A unique farm in Ellesmere Port is growing better lives.

Bridge Community Farms on Mill Lane has been given an unexpected £25,000 boost by Cheshire Freemasons that could help it help the lives of many more people.

The miracle fields of the social enterprise have so far found work for the long-term unemployed and helped create an award-winning star pupil.

The working farm aims to bring together people from all parts of the community and offer those in need a helping hand.

Francis Ball, who founded the community farm two years ago, said: “We were asked by our local senior school to give work experience on the farm to a couple of young girls who had been struggling in the classroom.

“After working with us one day a week helping to grow veg, salad and fruits in our fields and poly tunnels, one of the girls literally transformed from one of their most challenging students to an award winner.

“When she returned to school she was voted student of the week, not just for her class or even her year, but for the whole school.”

Mr Blank is shown a veg box for the homeless

He added: “As a result of this success the school now wants to send us several more such students to the farm and we are looking at taking students struggling at other schools across the town too.”

The farm’s magical spell, conjured up from a therapeutic mixture of fresh outdoor life and working next to nature, has also succeeded in turning long-term unemployed into full time workers.

“Out of more than 60 long-term unemployed, mostly with mental health issues, who came to the farm over one recent period, several went on to find permanent work,” said Mr Ball.

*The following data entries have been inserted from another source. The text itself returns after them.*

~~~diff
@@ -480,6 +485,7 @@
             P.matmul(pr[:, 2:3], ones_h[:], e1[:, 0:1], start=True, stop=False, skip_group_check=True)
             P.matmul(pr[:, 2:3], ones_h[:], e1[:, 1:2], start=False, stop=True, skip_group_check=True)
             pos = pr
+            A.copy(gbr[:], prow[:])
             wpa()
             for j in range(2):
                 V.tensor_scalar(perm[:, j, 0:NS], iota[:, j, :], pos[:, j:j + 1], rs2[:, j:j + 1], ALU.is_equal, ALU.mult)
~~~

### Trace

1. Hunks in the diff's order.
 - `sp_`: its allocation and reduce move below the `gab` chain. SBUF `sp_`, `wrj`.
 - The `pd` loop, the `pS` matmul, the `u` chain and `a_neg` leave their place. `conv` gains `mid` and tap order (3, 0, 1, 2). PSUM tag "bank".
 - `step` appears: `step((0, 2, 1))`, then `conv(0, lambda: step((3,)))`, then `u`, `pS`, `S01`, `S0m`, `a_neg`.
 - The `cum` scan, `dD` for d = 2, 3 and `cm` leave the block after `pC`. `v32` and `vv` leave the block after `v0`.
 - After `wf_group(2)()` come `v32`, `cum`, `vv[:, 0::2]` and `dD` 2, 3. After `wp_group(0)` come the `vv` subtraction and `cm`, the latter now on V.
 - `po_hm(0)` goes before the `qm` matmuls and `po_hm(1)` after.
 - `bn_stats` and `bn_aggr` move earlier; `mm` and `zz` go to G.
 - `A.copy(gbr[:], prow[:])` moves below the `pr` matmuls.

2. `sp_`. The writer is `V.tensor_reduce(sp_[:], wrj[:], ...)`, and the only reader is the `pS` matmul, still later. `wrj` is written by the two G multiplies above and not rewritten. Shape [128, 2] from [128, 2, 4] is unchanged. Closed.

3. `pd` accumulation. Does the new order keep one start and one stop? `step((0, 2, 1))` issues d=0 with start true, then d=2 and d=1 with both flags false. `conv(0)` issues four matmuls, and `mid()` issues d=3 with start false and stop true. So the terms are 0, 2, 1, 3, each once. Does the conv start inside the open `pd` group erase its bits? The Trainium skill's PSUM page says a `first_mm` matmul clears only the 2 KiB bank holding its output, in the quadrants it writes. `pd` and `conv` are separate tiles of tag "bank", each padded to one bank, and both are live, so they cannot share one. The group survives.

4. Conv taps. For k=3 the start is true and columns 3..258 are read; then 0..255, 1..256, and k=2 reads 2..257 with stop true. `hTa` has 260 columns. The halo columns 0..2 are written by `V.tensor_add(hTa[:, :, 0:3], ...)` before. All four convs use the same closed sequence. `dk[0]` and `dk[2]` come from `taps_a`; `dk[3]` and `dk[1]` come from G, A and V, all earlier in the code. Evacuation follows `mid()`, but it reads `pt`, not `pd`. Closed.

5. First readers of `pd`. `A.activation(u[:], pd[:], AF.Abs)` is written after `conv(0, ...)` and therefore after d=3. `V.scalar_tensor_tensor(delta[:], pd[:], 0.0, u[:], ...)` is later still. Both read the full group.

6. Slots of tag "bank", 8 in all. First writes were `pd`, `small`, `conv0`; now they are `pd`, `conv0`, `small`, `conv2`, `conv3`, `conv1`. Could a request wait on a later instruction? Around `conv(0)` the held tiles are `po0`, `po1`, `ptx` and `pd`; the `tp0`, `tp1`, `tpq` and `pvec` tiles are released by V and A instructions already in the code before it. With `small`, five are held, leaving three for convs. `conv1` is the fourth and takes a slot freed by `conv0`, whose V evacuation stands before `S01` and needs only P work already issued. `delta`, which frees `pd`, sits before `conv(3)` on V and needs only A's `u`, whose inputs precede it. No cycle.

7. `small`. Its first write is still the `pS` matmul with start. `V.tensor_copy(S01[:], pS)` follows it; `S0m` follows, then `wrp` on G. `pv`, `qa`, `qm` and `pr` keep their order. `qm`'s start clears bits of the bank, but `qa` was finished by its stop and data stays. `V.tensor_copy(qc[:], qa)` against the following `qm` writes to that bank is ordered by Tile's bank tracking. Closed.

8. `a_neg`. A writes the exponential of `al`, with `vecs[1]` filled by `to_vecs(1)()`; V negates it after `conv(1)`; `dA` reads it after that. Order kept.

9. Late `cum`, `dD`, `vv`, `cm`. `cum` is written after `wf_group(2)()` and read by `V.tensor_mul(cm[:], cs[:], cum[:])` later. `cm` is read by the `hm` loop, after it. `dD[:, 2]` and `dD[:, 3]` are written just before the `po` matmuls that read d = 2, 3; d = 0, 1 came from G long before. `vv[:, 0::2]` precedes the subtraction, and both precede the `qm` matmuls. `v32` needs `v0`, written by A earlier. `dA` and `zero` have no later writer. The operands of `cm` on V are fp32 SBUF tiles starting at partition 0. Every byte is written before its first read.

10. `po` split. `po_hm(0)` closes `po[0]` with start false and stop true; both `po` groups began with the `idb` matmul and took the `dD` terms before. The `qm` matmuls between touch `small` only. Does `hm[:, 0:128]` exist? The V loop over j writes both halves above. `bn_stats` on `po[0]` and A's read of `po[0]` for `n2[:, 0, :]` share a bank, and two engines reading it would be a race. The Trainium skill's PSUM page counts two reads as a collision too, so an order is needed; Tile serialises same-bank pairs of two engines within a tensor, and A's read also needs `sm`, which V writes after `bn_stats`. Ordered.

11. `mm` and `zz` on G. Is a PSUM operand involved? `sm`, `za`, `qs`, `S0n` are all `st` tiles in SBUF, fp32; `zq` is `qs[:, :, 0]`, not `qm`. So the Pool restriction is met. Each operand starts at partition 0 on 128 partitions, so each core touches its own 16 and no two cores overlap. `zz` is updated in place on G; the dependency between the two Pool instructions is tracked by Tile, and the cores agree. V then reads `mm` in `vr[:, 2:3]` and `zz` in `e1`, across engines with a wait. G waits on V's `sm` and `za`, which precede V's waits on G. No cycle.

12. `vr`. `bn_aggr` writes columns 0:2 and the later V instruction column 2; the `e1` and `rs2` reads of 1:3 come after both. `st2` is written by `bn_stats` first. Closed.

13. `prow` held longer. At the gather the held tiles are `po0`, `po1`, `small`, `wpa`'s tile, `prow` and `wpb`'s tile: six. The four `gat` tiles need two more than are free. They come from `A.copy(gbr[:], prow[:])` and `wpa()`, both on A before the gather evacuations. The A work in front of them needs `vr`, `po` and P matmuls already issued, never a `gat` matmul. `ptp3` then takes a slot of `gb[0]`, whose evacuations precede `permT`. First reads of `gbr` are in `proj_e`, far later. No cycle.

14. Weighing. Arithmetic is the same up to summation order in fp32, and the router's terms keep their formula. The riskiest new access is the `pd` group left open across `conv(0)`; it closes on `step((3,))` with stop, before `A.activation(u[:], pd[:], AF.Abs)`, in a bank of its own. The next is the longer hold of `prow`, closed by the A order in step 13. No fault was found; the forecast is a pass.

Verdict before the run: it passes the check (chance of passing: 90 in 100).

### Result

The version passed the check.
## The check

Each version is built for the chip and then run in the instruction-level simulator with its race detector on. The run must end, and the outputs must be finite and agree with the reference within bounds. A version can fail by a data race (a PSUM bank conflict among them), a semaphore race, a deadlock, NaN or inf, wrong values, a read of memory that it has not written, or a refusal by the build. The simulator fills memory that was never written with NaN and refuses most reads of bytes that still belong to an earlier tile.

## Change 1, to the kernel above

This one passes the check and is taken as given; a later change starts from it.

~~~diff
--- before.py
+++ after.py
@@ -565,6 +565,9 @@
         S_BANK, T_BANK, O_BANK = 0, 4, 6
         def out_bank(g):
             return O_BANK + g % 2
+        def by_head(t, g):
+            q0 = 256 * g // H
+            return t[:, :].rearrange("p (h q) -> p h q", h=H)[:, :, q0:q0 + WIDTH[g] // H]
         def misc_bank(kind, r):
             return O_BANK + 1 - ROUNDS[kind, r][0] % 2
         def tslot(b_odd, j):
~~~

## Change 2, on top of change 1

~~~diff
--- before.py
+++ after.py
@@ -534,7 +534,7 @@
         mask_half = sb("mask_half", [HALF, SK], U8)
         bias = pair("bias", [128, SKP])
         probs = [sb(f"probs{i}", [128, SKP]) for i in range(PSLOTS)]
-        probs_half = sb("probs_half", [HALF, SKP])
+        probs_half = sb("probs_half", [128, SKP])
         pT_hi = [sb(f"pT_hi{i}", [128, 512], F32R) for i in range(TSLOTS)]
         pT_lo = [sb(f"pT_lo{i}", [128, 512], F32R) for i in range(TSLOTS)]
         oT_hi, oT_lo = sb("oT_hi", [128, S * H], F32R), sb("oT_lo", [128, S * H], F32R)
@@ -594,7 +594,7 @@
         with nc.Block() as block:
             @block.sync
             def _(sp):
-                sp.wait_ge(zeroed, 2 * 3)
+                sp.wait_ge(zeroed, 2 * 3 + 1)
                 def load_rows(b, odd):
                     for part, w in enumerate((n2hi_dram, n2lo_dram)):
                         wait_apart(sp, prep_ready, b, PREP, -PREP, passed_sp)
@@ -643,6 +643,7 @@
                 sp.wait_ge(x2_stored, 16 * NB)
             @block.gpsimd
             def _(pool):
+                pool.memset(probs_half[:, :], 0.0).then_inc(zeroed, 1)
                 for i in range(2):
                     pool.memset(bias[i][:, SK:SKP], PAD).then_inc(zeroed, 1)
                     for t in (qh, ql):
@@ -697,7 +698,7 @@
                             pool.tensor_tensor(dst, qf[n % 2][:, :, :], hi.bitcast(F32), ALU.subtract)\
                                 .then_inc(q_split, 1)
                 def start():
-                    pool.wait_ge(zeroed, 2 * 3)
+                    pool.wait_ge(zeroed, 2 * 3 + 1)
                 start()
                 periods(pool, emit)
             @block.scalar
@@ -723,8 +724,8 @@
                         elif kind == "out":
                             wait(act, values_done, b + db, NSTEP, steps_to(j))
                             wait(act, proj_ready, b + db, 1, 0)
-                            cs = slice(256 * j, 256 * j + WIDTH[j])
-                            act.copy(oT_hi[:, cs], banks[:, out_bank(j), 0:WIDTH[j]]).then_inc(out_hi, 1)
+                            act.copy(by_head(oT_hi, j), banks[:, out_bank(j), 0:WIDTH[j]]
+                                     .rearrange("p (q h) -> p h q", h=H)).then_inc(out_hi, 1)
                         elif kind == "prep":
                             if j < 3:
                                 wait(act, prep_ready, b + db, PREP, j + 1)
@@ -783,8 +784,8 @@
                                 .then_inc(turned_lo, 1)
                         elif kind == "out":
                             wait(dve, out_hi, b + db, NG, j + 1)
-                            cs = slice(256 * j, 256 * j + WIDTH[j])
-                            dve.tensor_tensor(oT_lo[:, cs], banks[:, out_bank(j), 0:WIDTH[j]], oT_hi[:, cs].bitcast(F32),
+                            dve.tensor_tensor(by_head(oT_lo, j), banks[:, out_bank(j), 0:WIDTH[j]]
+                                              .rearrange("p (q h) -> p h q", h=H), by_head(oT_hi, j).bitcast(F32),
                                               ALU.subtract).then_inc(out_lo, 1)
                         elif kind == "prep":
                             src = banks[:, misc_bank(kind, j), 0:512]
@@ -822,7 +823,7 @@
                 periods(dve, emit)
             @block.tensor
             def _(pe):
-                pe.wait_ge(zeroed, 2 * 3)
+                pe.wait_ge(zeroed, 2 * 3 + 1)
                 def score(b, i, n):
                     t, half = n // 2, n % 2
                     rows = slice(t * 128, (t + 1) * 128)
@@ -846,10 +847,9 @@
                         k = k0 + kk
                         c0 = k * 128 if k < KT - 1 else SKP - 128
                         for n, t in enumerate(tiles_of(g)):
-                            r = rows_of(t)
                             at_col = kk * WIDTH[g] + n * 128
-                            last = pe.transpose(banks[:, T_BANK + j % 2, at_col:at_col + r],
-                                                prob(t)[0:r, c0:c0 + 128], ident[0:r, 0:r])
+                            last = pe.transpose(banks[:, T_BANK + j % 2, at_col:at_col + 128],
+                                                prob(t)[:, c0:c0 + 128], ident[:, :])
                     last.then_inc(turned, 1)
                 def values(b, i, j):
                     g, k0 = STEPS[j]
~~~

“Two of them we took on at the farm and five others found permanent jobs elsewhere. One of them had never worked before in his life, another had not worked for 22 years.”

He explains how the farm provides therapeutic working surroundings for people living with mental health issues such as depression and post-traumatic stress disorder.

“Research shows that outdoor activity can improve mental health and wellbeing and help people better manage their mental health problems,” he believes.

“Spending time outdoors on therapeutic activity such as gardening or exercise is a recognised as an effective treatment for mental health problems that can be prescribed by GPs.

“It is a cost-effective alternative to medication and psychological therapy and can be used to compliment the treatment a person is already receiving.”

The farm sells its produce at local markets and businesses have chipped in with sponsorship to donate freshly picked veg boxes from the farm to the homeless through a scheme called ‘Better Lives’ veg boxes.


The farm’s activities will now be extended with the help of the donation from the Cheshire Freemasons, given as a present to celebrate the Masons’ 300th anniversary.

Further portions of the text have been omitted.